Working data =>
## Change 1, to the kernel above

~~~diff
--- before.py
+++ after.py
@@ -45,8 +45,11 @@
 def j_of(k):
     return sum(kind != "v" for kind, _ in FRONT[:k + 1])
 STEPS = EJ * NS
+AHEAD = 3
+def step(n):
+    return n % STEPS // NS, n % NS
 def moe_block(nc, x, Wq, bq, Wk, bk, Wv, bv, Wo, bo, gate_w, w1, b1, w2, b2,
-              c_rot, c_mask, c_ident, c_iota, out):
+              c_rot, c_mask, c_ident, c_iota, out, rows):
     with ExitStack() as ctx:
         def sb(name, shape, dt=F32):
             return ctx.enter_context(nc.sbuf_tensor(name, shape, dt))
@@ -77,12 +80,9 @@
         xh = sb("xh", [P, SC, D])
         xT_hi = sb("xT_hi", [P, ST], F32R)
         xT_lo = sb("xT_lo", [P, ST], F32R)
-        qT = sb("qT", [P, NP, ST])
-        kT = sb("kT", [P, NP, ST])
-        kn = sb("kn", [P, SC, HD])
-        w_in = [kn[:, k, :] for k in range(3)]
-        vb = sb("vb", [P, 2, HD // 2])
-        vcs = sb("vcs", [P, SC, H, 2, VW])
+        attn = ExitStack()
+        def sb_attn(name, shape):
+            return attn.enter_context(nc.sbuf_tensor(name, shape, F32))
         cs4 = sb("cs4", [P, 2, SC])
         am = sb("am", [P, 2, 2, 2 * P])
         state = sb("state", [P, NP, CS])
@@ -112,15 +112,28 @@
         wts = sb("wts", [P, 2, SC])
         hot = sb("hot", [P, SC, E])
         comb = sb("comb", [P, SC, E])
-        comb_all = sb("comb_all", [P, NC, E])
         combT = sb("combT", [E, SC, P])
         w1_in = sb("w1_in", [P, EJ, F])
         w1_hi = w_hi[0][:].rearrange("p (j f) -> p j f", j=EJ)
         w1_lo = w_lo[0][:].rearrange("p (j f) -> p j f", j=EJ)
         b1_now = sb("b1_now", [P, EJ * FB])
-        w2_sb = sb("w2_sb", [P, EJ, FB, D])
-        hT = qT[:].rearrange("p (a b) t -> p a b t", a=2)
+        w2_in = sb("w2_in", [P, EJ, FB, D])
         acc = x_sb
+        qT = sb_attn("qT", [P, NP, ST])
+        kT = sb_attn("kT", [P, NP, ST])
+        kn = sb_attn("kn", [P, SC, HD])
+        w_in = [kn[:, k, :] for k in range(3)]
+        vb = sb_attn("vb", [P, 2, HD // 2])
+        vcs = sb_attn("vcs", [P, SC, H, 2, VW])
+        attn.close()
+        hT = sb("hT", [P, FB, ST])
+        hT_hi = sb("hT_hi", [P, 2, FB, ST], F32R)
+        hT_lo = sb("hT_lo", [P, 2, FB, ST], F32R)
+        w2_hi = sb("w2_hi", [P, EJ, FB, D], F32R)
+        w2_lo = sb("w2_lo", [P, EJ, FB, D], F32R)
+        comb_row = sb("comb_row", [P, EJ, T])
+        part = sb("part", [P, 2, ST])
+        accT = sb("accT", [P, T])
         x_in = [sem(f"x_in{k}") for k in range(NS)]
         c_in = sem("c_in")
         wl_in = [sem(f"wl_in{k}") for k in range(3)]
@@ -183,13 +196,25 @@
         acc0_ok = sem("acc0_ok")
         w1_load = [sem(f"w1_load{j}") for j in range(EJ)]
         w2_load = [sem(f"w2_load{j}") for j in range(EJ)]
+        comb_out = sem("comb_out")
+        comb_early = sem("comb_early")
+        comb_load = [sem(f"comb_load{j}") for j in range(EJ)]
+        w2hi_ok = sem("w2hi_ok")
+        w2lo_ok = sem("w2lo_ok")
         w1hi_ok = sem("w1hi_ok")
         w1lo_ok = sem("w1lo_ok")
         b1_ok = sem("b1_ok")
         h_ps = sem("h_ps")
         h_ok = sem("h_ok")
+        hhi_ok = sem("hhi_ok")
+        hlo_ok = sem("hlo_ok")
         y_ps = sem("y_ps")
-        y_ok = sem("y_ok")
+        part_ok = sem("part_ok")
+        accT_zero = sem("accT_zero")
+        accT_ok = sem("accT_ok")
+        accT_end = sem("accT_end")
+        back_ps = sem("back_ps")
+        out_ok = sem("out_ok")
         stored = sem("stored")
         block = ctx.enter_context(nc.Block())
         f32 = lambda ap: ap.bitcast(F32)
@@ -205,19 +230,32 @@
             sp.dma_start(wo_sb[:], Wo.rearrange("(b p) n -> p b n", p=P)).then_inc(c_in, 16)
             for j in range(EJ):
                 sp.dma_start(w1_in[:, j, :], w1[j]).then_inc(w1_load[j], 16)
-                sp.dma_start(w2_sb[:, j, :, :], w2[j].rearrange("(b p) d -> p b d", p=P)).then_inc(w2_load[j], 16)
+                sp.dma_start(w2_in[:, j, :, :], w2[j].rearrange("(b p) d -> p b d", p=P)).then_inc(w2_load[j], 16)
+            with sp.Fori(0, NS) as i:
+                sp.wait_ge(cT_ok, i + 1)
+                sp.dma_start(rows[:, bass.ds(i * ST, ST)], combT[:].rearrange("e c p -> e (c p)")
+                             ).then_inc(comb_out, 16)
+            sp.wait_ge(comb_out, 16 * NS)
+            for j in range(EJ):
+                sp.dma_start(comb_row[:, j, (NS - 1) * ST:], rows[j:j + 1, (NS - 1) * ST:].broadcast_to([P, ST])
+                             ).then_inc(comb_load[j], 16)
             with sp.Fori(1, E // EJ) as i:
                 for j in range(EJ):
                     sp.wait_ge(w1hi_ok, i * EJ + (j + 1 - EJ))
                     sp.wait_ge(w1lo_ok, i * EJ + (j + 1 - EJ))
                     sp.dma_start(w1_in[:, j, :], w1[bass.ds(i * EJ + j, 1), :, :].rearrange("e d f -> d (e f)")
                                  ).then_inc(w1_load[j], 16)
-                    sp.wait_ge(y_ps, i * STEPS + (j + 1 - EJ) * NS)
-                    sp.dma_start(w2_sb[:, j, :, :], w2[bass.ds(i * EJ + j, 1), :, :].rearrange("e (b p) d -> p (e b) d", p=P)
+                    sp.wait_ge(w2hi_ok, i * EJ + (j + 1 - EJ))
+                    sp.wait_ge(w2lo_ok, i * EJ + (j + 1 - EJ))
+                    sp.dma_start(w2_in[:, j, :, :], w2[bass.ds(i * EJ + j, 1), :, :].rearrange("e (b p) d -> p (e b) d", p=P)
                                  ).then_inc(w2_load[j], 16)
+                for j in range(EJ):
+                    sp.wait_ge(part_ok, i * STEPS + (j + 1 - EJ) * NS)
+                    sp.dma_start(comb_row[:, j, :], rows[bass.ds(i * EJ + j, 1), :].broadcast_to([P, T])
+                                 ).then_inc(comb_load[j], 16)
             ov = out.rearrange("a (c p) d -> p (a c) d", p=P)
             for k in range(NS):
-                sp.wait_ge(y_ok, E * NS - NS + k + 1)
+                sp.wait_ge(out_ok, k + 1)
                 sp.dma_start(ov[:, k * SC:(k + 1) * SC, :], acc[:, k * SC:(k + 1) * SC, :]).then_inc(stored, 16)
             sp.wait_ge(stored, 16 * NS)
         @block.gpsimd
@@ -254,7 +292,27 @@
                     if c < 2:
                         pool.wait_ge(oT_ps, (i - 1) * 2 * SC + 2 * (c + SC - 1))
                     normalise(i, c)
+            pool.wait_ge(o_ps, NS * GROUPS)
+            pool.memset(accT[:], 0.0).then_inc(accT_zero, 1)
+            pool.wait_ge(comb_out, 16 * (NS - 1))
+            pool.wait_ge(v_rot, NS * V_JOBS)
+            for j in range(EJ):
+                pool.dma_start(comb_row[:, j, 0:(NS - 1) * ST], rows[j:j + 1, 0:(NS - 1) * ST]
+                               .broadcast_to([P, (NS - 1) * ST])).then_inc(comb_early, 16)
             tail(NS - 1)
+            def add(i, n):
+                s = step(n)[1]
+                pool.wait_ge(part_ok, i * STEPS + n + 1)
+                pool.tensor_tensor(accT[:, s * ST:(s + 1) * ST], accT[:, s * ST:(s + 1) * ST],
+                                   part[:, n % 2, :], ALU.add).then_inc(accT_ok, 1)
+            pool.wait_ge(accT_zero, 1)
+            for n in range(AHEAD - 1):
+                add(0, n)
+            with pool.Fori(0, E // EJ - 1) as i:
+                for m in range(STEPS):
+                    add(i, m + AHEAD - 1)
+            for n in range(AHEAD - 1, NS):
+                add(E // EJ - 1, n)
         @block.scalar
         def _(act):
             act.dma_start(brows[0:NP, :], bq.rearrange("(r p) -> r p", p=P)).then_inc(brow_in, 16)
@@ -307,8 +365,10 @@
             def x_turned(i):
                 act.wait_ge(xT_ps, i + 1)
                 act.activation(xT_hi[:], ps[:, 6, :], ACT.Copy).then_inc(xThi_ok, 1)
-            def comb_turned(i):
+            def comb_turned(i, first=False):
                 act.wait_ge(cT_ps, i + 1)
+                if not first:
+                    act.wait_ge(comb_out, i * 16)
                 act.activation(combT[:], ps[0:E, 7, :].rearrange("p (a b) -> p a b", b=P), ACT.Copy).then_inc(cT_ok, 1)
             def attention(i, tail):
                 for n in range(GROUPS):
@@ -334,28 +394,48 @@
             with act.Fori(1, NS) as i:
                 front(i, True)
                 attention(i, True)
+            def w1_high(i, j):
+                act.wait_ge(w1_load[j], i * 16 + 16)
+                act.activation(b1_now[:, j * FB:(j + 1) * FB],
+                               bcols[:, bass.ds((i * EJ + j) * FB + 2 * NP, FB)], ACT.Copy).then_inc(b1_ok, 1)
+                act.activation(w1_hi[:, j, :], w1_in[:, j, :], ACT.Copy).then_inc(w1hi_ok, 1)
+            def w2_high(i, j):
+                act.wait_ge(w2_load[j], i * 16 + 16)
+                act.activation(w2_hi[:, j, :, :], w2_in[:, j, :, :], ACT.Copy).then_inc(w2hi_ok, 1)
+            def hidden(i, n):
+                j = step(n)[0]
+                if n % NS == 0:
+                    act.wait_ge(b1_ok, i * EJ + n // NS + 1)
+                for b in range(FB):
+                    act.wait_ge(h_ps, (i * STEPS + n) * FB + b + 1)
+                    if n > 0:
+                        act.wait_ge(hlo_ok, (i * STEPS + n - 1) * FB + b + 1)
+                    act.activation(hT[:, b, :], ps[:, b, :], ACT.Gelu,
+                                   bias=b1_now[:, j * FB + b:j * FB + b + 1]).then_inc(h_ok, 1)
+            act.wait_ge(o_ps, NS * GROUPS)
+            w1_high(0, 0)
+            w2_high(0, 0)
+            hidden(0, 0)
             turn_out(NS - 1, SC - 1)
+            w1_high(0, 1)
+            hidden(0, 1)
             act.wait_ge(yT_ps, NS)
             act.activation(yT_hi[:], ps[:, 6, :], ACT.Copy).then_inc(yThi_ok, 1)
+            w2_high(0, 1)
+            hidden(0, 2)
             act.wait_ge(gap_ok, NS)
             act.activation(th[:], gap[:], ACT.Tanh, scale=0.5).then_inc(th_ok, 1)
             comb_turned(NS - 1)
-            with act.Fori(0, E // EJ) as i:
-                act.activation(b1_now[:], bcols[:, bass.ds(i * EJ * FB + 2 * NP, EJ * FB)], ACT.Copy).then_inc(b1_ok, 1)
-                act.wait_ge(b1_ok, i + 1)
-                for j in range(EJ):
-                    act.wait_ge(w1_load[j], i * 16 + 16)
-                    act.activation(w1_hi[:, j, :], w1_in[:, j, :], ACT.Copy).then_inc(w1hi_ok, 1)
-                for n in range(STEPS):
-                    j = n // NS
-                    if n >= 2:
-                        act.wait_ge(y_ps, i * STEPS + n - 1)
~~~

Your instructions => Take the line above containing "block = ctx.enter_context(nc.Block())", the line containing "sp.dma_start(w1_in[:, j, :], w1[j]).then_inc(w1_load[j], 16)", and all lines in between, and copy them exactly without anything else.

Result of this task =>
         block = ctx.enter_context(nc.Block())
         f32 = lambda ap: ap.bitcast(F32)
@@ -205,19 +230,32 @@
             sp.dma_start(wo_sb[:], Wo.rearrange("(b p) n -> p b n", p=P)).then_inc(c_in, 16)
             for j in range(EJ):
                 sp.dma_start(w1_in[:, j, :], w1[j]).then_inc(w1_load[j], 16)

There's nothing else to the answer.